Kala Hatiku Terluka, Berharap Kamu Datang Mengobatinya Tapi Nyatanya Hanya Menambah Luka
- https://www.pexels.com/photo/woman-wearing-teal-dress-sitting-on-chair-talking-to-man-2422280/
Cukup beri betubi-tubi luka, dengan kesabaran sebagai topengnya. Lalu dialog meyakinkan dan senyum selebar-lebarnya. Bukan bermaksud menjadi yang palsu dihadapanmu.
Hanya saja, aku terlalu takut menemui kenyataan yang tak sesuai inginku. Sebab bukan tak mungkin ketika nanti kamu tahu hatiku luka dan aku berharap kamu datang mengobati, nyatanya kamu hanya menertawai.

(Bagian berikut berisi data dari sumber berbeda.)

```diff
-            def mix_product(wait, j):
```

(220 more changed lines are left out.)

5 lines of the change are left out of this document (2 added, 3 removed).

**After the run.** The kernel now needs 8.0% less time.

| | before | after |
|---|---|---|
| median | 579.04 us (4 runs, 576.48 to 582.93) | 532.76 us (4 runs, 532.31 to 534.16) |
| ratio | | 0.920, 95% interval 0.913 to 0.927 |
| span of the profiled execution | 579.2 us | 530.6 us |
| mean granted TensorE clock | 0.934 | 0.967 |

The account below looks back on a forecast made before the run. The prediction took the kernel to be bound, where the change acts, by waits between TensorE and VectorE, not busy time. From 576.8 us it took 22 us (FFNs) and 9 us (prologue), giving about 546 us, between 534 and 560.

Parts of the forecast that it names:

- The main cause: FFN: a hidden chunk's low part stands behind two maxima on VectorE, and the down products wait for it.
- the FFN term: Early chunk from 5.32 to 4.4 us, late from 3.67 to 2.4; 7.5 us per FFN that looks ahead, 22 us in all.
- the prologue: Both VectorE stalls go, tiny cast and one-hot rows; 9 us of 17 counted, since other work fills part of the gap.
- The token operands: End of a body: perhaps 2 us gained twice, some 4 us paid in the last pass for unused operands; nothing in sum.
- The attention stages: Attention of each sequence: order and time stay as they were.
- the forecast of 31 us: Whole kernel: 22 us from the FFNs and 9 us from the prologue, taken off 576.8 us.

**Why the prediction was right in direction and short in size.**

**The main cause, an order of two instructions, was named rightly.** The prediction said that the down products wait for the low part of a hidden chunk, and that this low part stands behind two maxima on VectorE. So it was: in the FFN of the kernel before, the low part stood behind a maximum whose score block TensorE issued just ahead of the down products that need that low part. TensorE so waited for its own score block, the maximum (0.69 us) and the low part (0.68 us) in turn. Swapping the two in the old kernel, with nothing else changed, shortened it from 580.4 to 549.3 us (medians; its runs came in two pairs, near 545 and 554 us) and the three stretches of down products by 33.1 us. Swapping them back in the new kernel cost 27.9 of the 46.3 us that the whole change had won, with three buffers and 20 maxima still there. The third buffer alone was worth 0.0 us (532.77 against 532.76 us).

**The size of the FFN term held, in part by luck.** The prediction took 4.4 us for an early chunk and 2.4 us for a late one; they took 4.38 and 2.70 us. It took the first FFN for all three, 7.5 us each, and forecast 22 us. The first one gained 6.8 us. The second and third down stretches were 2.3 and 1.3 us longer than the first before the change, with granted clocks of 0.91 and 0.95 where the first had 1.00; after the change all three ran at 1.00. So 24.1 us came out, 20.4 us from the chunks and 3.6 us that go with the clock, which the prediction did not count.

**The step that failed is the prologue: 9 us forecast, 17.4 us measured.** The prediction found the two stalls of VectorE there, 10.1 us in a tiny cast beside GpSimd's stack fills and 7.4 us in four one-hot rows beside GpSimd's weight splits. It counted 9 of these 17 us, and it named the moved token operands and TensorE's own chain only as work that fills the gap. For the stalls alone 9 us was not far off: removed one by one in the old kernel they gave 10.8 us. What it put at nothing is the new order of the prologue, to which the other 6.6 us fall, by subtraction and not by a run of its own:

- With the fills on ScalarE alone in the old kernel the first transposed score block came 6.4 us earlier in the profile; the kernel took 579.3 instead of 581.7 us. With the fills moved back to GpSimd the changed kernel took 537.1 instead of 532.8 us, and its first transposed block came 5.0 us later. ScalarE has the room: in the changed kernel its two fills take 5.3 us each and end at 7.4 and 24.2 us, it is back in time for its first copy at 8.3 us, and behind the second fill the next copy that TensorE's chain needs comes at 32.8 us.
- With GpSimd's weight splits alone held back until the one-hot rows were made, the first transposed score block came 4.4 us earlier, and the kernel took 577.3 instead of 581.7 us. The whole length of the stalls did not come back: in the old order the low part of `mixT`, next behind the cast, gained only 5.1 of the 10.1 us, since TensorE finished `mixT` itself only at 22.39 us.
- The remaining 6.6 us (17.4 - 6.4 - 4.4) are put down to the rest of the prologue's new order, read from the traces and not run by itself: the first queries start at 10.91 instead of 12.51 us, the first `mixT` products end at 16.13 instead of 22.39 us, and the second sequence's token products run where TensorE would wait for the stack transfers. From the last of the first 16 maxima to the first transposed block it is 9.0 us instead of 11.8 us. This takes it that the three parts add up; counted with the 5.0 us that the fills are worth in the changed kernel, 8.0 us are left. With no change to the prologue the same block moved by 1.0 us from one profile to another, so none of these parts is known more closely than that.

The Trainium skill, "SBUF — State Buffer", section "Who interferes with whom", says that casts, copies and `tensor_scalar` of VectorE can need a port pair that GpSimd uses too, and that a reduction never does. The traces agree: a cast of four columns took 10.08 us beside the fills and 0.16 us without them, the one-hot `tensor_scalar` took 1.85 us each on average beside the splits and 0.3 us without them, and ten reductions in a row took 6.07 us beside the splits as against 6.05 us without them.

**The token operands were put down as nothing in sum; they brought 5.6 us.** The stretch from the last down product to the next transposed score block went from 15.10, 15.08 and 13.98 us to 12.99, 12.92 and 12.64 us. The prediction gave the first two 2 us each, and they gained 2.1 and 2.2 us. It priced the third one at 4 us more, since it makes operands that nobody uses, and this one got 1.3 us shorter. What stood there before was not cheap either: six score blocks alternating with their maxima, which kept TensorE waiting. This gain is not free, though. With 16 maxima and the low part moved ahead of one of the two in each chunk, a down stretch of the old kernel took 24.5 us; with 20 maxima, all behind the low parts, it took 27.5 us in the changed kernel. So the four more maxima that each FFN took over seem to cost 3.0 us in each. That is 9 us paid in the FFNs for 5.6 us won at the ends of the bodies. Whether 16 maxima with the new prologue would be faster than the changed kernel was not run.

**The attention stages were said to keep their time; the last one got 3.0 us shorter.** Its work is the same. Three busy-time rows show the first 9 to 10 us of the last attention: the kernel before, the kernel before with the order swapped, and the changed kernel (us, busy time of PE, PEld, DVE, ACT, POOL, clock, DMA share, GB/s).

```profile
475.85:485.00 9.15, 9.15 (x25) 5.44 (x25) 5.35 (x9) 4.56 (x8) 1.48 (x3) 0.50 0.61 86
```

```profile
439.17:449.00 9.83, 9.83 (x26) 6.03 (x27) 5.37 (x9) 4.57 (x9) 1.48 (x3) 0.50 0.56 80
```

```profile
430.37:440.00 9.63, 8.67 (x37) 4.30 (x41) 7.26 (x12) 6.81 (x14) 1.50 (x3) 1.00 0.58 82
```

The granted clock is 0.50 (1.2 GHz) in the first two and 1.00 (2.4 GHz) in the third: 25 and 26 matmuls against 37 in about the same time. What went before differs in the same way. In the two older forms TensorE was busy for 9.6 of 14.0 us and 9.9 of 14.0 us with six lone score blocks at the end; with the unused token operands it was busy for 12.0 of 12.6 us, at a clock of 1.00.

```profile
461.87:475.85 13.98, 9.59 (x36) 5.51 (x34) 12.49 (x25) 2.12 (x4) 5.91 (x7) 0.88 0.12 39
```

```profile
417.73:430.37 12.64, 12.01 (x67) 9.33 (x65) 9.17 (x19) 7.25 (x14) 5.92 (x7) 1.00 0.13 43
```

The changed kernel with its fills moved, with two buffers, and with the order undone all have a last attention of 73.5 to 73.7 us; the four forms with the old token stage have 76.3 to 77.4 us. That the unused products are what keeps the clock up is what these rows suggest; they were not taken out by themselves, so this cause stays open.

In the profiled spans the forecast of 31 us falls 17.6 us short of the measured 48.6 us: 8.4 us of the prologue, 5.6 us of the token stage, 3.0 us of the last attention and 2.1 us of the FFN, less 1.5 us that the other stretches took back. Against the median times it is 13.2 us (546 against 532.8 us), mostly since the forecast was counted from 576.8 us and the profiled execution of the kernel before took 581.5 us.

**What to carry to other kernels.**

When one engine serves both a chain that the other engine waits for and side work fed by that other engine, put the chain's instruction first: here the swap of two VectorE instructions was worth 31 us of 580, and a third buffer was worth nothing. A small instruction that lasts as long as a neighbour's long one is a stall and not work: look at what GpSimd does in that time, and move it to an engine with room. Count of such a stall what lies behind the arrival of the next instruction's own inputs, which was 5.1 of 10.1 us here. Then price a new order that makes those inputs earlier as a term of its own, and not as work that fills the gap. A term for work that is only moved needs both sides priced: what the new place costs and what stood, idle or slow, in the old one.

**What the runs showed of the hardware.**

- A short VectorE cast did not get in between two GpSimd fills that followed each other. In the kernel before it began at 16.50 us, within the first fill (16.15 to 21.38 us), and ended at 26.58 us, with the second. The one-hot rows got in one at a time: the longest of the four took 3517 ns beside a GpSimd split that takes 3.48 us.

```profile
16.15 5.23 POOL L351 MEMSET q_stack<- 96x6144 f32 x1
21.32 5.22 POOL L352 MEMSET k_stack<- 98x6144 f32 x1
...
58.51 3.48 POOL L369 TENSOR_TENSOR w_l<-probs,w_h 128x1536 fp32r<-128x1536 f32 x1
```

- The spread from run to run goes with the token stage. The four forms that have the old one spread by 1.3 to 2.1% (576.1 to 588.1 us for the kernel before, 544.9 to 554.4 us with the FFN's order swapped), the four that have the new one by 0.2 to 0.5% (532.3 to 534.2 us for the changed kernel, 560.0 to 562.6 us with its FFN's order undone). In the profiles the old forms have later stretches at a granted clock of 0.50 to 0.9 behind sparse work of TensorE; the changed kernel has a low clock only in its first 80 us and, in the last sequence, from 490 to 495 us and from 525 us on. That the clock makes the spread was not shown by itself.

Entah sudah seberapa berat beban yang harus kupikul, namun dalam membungkusnya dengan topeng bahagia aku tampak paling unggul. Entah sudah berapa tetes air mata yang seharusnya kutahan, namun aku paling piawai dalam mengekspresikannya dengan senyuman.
Tidak semuanya tahu bahwa ada isak yang kuendap dalam diam. Karena ketika mereka tahu pun, belum tentu mereka peduli. Hanya kepada Sang Maha, tangisku tercurah tanpa sandiwara. Dan hanya kepada-Nya, aku tahu bahwa pura-puraku hanyalah sia-sia.
Meski Aku Lah Yang Terluka, Tapi Aku Selalu Yakin Bahwa Tuhan Selalu Memberikan Yang Terbaik.
Meski hari-hari terasa tersiksa dengan cinta yang seakan kujaga dengan terpaksa, tapi hanya kamu orang yang mampu membuatku berikan segalanya. Aku terluka, tapi Tuhan tak buta. Dia melihat apa yang tersembunyi di balik hati. Tak ada yang bisa membohongi, meski kubilang tak apa ratusan kali.
Berserah kepada-Nya, biarlah Dia yang mengambil alih posisi nahkoda dalam setiap cerita. Bahagia pasti punya jalurnya, akupun ada di dalam alurnya. Ya, aku percaya.
Ironisnya, terlalu mudah untuk berkata ‘ya’ ternyata bisa berujung tidak bahagia. Aku tahu, percuma memendam jika dalam hati tak bisa beri maaf dan terus mendendam. Maka semoga Tuhan memberi porsi kesabaran yang berlebih, agar setiap perilakumu yang menggores hati, mampu dengan mudah kurawat perihnya sendiri. Dan semoga Tuhan memberimu cinta yang berlebih, agar tak perlu kamu merasa sepertiku untuk bisa menjadi yang lebih baik dariku.
Semoga kelak sifat burukmu lupa caranya memunculkan diri, sehingga akupun lupa bagaimana rasanya disakiti. Pada akhirnya, kuharap selalu lahir toleransi untuk setiap sakit hati yang entah kapan akan berhenti.